The PCA function is built in most of the statistical packages. In this example, we will be using *prcomp* in the *Stats* package of R. This carries out singular value decomposition on mean centred data, breaking down the large dataset into matrices with eigenvectors and singular values.

We first normalise daily returns, and compute the correlation and covariance matrix on the normalised value.

Fig 1. Correlation matrix

Fig 2. Covariance matrix

At this point, we see ALGO being the most different token from the rest, as it is the only token having negative correlation and covariance with others.

Next, we can pass the normalised daily returns to *prcomp* function in R. Using the standard deviation printed in PCA summary, we can calculate the amount of standard deviation explained by each component:

Fig 3. PCA output

From the summary, we see that the first 5 principal components BTC, ETH, DOT, SOL and ADA account for over 50% of variance, and the first 10 components can account for almost 80%. This significantly downsizes our variable size yet still retaining most of the information in the original dataset.

To better visualise the relationship between components, we can create a biplot that includes the position of each sample in terms of PC1 and PC2. The left and bottom axes are PCA scores of the samples (dots), while the top and right axes tell how strongly each characteristic (vectors) influence the principal components. The pair of red arrows that are most perpendicular to each other are best the portfolio complements,. In our case, they are DOGE & LUNA or SOL & XLM. The rest of arrows are closer to each other, indicating that the respective variables move in a similar way.

Fig 4. PCA biplot

Another tool that helps us in choosing the suitable components is the scree plot.
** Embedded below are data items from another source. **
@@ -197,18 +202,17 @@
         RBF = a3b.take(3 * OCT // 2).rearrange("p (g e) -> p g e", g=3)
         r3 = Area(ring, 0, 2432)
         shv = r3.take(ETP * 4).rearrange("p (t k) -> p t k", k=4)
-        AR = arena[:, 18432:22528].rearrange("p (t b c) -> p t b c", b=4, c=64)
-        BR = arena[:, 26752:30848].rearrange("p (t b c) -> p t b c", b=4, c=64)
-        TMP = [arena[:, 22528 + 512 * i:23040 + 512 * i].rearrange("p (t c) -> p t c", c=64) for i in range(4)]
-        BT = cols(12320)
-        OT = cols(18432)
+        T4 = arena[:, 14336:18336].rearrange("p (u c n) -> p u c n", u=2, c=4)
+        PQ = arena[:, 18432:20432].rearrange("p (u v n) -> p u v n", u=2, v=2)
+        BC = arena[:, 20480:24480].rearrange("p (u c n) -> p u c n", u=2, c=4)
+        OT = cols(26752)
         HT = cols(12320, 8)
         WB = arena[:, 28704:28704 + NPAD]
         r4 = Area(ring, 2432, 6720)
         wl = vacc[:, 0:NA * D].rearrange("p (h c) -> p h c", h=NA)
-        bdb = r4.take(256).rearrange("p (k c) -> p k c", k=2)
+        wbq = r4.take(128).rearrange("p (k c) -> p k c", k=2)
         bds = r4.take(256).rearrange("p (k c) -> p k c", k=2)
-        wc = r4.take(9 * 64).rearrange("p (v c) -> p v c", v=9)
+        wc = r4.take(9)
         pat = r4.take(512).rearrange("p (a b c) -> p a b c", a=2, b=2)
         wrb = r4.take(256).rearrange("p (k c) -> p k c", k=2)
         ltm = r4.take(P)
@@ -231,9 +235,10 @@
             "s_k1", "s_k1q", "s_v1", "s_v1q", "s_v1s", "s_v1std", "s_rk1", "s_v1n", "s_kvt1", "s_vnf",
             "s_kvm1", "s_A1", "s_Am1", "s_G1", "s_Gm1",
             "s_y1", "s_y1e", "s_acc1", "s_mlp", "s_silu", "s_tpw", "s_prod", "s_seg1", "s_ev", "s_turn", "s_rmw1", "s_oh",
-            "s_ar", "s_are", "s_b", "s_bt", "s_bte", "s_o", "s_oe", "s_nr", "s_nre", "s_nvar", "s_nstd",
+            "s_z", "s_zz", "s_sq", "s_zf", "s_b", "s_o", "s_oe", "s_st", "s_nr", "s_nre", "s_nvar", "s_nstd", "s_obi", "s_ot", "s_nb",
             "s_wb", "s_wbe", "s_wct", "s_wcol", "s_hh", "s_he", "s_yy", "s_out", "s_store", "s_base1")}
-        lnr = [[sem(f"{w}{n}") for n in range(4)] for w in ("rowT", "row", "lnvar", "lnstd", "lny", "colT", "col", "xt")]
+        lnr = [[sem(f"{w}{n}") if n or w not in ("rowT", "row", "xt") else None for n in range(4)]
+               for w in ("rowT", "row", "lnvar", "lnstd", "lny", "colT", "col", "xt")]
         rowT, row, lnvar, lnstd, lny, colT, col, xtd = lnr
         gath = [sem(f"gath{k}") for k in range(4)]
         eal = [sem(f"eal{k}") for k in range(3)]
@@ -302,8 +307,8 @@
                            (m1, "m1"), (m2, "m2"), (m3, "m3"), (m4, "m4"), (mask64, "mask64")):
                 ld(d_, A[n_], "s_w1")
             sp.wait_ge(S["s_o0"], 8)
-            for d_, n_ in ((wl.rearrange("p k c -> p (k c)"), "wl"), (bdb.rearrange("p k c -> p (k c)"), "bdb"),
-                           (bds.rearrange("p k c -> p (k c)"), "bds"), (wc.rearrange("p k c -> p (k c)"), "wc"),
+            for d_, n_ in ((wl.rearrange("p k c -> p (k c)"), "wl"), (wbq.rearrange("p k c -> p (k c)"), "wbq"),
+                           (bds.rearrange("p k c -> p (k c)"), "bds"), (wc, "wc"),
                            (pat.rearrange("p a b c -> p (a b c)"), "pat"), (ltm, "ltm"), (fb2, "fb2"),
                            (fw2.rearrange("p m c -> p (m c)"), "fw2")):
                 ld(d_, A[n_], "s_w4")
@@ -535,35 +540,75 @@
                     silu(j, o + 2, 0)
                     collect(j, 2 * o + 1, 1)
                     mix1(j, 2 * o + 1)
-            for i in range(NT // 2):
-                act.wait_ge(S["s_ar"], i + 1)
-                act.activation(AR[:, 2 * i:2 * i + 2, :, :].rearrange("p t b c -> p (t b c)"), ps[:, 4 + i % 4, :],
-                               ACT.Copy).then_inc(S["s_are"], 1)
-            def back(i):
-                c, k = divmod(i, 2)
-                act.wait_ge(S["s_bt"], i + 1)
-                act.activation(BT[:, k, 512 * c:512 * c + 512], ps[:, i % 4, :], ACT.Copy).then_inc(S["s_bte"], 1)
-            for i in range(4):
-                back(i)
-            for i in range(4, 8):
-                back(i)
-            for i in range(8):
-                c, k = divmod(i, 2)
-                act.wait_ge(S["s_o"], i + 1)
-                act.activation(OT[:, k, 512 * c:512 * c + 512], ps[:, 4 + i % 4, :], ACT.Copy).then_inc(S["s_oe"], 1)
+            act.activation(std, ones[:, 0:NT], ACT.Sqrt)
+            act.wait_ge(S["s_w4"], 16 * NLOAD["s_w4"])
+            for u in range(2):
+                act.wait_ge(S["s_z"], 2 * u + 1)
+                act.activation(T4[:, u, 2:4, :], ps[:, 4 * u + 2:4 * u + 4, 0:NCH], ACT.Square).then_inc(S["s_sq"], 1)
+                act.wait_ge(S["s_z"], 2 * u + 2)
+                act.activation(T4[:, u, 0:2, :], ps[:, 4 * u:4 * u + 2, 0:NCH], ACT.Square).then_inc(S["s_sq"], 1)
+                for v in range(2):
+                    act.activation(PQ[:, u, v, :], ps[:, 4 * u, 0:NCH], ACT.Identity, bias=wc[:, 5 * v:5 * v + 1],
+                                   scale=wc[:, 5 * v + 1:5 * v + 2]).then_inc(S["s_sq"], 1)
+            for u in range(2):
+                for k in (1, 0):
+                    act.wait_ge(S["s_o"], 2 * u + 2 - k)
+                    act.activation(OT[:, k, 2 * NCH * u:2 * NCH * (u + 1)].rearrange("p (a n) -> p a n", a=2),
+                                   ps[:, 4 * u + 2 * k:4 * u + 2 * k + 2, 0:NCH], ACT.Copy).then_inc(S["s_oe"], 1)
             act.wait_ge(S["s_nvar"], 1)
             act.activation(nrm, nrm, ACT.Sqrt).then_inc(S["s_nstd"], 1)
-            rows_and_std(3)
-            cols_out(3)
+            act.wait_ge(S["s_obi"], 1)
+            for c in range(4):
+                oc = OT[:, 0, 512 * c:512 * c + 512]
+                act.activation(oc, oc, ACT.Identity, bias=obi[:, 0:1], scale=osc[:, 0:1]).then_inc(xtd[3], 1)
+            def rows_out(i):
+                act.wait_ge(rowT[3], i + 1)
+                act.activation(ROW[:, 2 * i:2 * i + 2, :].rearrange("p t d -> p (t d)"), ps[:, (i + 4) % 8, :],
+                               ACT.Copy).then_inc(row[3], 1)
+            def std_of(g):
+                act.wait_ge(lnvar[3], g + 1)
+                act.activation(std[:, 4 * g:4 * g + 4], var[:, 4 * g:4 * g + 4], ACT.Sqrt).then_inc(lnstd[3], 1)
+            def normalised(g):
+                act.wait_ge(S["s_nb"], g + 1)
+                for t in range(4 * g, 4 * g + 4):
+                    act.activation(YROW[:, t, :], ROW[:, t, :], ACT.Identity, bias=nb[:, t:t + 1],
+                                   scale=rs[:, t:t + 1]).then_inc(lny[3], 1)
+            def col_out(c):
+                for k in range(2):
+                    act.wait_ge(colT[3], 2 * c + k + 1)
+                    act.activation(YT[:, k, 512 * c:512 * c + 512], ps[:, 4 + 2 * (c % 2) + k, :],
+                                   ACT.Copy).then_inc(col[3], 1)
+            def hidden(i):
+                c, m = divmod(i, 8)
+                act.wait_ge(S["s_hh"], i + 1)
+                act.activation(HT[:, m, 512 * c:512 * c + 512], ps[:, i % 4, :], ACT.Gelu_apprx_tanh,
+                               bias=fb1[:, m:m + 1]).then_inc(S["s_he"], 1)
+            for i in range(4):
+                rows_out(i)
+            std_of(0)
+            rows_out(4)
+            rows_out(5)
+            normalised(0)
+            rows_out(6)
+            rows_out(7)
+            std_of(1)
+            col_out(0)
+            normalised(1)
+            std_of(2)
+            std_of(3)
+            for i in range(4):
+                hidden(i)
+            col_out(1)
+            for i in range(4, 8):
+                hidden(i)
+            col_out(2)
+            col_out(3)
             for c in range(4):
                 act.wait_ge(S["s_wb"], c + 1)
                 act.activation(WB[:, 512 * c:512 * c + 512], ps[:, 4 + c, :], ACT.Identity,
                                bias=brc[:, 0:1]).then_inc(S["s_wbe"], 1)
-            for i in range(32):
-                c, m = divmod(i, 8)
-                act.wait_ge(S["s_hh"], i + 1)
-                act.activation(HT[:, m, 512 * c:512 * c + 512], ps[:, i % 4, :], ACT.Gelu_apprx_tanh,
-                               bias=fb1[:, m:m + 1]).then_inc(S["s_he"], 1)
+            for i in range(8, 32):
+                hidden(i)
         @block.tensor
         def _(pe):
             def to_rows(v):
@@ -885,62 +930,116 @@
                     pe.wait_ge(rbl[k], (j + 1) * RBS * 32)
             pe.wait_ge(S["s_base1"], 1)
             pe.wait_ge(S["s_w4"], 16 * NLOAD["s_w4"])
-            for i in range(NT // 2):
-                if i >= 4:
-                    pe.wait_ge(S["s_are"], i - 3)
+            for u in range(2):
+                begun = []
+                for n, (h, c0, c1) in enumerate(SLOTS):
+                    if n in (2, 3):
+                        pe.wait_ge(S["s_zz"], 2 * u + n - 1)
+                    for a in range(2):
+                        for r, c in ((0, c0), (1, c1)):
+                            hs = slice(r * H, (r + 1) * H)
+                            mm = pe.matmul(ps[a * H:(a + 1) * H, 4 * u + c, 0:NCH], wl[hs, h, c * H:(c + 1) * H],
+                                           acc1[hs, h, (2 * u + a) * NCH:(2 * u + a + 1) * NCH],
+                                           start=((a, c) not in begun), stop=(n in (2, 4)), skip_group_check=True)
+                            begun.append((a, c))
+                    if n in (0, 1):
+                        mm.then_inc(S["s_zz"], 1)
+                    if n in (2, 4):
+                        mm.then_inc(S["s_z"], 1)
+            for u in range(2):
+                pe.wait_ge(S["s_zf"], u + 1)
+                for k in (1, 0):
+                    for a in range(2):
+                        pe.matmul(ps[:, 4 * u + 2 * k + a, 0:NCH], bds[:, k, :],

Scree plot shows the amount of variation each PC captures from the data. In an ideal situation, the scree plot gives a steep curve that bends and then flattens out, showing the first few PCs that contribute to a large proportion of information. In our example, the distinct cutting point at PC1 due to the generally high level of correlations among the variables been used.

Fig 5. PCA scree plot

**Potential limitations of PCA**

One of the most major limitations of PCA is that proportion of variance explained by each component significantly depends on the choice of sample basket, in specific the number of variables in the original dataset and level of correlation among variables. Different choices of a variable pool may lead to very different result due to subjective bias. In addition, since the final model is a linear combination of the principal components, excessive removal of the originally correlated variables may make it less readable and interpretable.

**Conclusion**

PCA is a powerful tool in extracting the underlying structure of a data set. It selects variables that contribute the most in explaining for variance across the sample, which can be further used to build a simplified index. The resulting index retains majority of the information, yet has significantly smaller complexity. Although PCA does not directly tell the coefficients for the matrix, such information on which variables have more importance in the sample gives us a valuable source of comparison. This can be potentially used to approximate token returns, especially if we know it has high correlation with the components in the reduced index.